Information Technology

Best Practices

DRAFT rev 9.22.2006

The following are guidelines which should help you keep your data and College data safe.

Protocols for Handling Sensitive College Data

DRAFT rev 9.22.2006

Individual compliance with security protocols is one of the most important pieces in an organization’s overall security strategy. Employees with access to sensitive data must protect institutional and personal information. All Amherst College employees must understand and abide by security guidelines.

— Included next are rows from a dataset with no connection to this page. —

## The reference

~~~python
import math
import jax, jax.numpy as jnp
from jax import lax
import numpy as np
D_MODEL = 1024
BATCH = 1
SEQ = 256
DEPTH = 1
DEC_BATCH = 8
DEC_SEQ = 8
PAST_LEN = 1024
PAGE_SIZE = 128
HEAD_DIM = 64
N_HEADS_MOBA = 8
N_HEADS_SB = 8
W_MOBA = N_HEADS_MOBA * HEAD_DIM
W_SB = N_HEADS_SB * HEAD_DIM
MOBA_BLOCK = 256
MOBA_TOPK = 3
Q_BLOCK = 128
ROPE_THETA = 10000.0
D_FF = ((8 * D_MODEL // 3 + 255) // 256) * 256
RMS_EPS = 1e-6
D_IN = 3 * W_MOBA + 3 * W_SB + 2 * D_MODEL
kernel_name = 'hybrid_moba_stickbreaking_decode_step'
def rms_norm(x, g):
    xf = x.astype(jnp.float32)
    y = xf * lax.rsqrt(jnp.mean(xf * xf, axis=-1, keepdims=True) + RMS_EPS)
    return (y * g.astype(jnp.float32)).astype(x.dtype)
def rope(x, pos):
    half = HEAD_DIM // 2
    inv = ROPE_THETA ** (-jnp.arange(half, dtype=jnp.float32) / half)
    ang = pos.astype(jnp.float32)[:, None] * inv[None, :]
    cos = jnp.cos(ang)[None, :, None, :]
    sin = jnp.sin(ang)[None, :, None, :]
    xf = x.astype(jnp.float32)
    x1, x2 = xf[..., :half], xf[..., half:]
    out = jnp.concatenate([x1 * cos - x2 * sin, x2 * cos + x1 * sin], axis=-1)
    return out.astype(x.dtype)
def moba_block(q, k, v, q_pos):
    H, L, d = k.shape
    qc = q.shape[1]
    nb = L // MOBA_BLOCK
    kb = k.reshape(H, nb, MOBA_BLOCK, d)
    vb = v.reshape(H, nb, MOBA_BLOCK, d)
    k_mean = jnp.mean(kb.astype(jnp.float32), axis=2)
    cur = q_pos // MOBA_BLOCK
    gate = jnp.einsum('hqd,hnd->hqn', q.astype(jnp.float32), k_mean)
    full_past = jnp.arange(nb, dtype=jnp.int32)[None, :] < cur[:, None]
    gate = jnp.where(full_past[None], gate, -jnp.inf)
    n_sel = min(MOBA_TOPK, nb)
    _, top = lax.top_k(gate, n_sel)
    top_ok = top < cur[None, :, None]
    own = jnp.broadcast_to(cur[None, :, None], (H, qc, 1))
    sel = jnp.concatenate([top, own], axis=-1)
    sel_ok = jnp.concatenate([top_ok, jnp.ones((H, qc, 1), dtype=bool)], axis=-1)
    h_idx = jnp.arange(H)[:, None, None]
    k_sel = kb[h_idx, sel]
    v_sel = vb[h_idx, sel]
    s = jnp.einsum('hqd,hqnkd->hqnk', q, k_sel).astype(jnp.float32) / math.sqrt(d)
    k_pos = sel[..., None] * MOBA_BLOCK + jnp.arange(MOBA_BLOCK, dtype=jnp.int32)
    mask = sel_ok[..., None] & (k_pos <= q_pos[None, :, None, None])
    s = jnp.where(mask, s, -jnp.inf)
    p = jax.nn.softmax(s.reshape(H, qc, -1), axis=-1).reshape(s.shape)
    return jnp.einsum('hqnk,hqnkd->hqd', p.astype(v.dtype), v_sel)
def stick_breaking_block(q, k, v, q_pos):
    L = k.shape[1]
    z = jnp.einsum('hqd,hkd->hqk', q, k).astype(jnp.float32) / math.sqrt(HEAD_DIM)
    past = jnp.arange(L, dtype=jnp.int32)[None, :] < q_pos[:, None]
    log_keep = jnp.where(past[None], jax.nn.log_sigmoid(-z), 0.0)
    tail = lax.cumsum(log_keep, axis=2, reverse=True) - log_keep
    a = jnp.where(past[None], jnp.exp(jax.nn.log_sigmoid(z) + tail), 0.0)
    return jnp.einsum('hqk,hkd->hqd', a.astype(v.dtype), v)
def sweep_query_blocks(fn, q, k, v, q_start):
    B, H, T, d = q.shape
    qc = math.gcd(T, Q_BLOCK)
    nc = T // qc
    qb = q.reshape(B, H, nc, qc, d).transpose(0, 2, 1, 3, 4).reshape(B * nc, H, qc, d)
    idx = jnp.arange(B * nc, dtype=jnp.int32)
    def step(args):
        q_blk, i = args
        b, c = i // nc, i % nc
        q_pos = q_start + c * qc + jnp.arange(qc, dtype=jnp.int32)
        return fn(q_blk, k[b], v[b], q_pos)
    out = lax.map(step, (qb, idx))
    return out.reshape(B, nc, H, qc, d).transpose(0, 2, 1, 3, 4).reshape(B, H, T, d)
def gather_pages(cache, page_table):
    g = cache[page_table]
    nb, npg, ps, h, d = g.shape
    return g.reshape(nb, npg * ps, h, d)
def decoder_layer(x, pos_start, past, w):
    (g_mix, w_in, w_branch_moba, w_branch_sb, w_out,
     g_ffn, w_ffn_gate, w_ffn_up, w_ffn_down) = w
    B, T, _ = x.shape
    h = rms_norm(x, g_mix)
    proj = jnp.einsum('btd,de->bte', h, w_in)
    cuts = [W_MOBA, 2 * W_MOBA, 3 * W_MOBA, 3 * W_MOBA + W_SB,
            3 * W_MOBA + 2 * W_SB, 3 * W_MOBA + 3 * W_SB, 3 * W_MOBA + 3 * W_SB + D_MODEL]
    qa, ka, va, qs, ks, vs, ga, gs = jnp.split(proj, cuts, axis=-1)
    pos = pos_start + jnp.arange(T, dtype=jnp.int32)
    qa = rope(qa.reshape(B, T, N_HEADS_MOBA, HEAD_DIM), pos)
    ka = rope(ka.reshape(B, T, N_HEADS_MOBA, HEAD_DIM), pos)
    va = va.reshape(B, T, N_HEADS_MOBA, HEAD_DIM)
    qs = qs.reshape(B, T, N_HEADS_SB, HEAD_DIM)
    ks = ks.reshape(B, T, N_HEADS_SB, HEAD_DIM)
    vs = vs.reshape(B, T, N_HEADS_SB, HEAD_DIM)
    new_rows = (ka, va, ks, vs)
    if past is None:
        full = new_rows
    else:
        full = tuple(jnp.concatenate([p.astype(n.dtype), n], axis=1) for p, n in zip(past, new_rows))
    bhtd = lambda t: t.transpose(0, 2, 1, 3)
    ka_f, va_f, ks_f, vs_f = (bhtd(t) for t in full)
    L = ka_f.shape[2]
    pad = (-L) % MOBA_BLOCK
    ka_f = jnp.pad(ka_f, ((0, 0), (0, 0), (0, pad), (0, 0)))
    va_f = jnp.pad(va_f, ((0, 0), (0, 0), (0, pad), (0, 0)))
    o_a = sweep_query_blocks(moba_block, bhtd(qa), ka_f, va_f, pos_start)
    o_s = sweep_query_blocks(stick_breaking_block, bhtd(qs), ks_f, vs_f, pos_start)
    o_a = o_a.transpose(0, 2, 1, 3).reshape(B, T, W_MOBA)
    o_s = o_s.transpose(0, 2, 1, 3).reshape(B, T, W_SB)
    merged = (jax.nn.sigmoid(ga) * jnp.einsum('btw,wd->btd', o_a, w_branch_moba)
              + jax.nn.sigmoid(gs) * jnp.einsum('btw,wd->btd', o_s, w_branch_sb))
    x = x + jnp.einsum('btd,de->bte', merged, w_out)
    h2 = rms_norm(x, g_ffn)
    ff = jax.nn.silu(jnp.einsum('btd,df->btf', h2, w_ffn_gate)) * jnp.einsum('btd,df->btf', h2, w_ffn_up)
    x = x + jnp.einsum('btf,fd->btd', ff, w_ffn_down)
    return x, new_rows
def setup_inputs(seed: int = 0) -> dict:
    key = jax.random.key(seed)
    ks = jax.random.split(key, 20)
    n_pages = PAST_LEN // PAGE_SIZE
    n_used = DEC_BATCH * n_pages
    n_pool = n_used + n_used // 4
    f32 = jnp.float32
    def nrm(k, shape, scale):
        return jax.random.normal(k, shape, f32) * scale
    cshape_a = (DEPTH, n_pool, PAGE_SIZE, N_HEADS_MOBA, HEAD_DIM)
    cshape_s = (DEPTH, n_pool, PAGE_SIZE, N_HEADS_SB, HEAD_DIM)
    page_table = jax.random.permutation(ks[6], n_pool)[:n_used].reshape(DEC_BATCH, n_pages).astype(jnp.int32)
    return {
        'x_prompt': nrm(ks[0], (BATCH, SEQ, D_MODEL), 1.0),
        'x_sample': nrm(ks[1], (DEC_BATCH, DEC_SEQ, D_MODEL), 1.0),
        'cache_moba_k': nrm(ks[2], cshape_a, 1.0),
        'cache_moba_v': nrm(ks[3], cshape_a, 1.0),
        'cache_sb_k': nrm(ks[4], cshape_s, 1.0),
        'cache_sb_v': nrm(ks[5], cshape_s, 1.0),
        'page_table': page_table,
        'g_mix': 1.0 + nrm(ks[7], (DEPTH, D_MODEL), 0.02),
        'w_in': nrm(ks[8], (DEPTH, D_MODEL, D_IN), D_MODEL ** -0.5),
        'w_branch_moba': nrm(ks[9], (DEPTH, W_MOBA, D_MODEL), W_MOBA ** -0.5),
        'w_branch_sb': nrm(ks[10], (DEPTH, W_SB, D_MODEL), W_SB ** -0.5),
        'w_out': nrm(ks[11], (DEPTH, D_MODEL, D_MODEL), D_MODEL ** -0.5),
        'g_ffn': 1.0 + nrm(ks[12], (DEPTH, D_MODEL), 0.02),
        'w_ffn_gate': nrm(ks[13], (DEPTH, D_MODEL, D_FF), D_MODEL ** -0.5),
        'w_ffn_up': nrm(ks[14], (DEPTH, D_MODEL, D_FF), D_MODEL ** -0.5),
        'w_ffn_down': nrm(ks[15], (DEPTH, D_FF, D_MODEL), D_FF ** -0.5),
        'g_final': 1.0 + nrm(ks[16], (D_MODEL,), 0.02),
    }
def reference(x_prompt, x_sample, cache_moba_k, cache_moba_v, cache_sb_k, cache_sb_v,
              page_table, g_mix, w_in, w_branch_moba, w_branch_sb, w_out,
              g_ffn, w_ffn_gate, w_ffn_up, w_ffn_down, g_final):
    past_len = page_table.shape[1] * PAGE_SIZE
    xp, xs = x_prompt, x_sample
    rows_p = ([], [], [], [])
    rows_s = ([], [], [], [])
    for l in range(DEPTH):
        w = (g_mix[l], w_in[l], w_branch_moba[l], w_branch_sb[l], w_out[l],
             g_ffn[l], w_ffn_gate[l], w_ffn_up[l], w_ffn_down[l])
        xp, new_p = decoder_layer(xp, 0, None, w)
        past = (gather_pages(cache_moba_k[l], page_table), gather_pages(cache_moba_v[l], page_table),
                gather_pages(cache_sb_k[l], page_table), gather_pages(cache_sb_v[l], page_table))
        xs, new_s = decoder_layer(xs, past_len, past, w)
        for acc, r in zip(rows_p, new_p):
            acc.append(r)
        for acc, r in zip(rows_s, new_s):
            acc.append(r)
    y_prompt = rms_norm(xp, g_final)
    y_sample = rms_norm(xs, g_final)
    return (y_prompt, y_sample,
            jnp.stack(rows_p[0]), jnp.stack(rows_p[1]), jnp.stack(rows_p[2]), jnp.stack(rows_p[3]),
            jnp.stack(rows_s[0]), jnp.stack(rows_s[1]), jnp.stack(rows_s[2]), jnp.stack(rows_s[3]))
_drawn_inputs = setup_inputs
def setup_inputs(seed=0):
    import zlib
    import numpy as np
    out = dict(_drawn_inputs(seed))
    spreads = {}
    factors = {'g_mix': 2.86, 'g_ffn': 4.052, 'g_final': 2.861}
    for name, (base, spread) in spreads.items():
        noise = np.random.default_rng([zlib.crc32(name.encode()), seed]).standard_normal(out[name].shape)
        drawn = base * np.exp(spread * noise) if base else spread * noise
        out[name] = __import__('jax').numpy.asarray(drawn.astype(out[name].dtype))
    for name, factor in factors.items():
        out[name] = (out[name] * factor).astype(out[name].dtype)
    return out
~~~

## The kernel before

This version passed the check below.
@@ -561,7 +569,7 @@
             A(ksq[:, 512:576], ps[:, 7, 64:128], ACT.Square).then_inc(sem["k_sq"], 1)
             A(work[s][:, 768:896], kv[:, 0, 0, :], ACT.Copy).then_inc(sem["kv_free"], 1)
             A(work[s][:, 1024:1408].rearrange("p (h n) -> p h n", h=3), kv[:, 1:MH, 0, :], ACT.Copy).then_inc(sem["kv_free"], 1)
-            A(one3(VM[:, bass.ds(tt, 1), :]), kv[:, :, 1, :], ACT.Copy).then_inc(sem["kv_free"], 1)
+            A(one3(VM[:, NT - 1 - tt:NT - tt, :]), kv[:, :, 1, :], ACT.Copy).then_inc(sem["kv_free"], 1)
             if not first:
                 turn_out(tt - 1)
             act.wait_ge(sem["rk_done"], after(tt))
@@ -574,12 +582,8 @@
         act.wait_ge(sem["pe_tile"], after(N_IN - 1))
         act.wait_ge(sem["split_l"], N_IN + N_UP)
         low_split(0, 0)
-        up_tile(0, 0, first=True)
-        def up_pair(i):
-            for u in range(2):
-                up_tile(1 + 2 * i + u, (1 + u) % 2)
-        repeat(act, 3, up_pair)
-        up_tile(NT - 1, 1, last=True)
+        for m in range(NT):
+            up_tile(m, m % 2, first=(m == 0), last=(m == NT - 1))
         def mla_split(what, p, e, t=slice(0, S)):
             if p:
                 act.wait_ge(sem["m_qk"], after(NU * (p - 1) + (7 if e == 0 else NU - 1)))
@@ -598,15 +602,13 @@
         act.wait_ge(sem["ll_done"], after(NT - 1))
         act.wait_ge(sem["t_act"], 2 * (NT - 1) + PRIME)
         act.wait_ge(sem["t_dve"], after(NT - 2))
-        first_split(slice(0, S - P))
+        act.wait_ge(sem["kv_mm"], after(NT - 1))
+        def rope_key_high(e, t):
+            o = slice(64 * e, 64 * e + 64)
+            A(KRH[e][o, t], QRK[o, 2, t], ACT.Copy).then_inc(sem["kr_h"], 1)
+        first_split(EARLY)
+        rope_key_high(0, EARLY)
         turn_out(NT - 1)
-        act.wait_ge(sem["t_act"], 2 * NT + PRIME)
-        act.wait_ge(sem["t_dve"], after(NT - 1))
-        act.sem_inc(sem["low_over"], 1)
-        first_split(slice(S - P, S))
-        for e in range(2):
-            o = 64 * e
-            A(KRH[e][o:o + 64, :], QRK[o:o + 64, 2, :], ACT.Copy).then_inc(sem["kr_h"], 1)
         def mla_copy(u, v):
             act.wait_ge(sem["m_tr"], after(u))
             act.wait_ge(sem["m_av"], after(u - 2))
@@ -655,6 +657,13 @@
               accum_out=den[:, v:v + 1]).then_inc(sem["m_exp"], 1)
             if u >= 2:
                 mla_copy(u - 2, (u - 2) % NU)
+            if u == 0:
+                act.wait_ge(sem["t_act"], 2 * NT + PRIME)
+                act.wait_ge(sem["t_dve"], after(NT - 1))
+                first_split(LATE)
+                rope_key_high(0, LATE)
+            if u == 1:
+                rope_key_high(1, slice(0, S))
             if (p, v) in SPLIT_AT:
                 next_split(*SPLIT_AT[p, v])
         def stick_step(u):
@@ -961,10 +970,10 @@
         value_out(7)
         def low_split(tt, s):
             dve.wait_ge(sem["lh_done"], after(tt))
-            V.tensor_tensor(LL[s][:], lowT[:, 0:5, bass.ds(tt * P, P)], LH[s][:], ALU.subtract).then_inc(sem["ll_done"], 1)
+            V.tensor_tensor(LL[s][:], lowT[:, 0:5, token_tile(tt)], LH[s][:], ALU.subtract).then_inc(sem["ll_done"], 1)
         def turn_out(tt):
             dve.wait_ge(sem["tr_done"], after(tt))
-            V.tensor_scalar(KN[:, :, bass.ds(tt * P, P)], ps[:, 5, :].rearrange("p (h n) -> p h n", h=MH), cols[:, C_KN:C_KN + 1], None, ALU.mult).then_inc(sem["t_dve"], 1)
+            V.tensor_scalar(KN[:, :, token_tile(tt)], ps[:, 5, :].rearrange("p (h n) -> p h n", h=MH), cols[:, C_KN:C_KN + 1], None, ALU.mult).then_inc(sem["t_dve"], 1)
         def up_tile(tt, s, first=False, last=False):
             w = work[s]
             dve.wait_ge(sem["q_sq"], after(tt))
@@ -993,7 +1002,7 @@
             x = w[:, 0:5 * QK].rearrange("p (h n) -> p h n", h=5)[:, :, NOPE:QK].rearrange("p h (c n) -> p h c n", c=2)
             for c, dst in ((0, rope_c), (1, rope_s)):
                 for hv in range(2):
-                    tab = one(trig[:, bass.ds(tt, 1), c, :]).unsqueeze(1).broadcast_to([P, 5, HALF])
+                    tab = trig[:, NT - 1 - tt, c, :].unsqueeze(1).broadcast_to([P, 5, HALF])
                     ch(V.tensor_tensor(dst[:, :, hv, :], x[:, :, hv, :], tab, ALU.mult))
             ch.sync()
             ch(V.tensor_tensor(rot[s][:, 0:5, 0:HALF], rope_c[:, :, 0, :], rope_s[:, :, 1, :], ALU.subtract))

  1. Sensitive data should be used only when absolutely necessary (never for convenience).
  2. Sensitive data should be used, moved, and stored only in secure and/or encrypted environments (never via unencrypted email, ftp, or http downloads, etc.; never over unencrypted wireless networks; never stored in unrestricted, unsecured or unencrypted media).
  3. Sensitive data should be handled with due care (e.g. use of patterns to generate PINs, such as the reverse of a social security number, rather than randomly generated PINs, is not acceptable).
  4. Sensitive data should be accessible only to users who absolutely need it.
  5. Computers logged in to secure databases and other secure repositories of sensitive data should never be left unattended (log out before stepping away from your computer).
  6. Amherst College passwords should never be easy to guess (such as any word in a dictionary), shared, or written down. If exposed, they should be changed immediately. Amherst College usernames and passwords should not be used for any non-Amherst College accounts.
  7. Employees must keep their operating system, applications, and antivirus software current. If a computer does become infected with a virus, spyware, adware, etc. the IT helpdesk must be notified immediately. An employee must consult with IT staff before installing software.
  8. An employee should never log into the College network or access encrypted files and then allow another person to use that computer.
  9. Only IT staff will assign, re-assign, or loan College computer hardware and network access to employees.
  10. The College should maintain an active security plan that is regularly updated.
  11. If an employee of the College believes that a breach of sensitive data may have occurred, he/she should follow the Security Breach Action Plan.
General Guidelines
  • Do not send or access sensitive institutional data through any unencrypted channel, such as email, ftp, telnet, unencrypted web forms, or other plaintext services.
  • Report all suspected security breaches immediately to designated Security Officer.
  • Never leave an unattended computer logged into a repository of sensitive data.
  • Do not leave your laptop or handheld unattended where it can be accessed by others.
  • Do not loan your laptop to others.
  • Do not allow others to access removable storage devices, e.g. flash drives or CDs, with sensitive data.
  • Don’t leave devices visible in vehicles (or in extremely hot or cold conditions).
  • Wireless Security
    • Using Public Networks:
      • When using a computer in public spaces disable your wireless connection whenever Internet access is not necessary.
      • When working over a wireless network use Amherst Firewall VPN to access network drives.
    • Home Networks:
      • Use WPA (Wi-fi Protected Access) Encryption if possible–stronger than WEP
      • On older equipment, enable WEP (Wired Equivalent Policy)—weak but better than nothing.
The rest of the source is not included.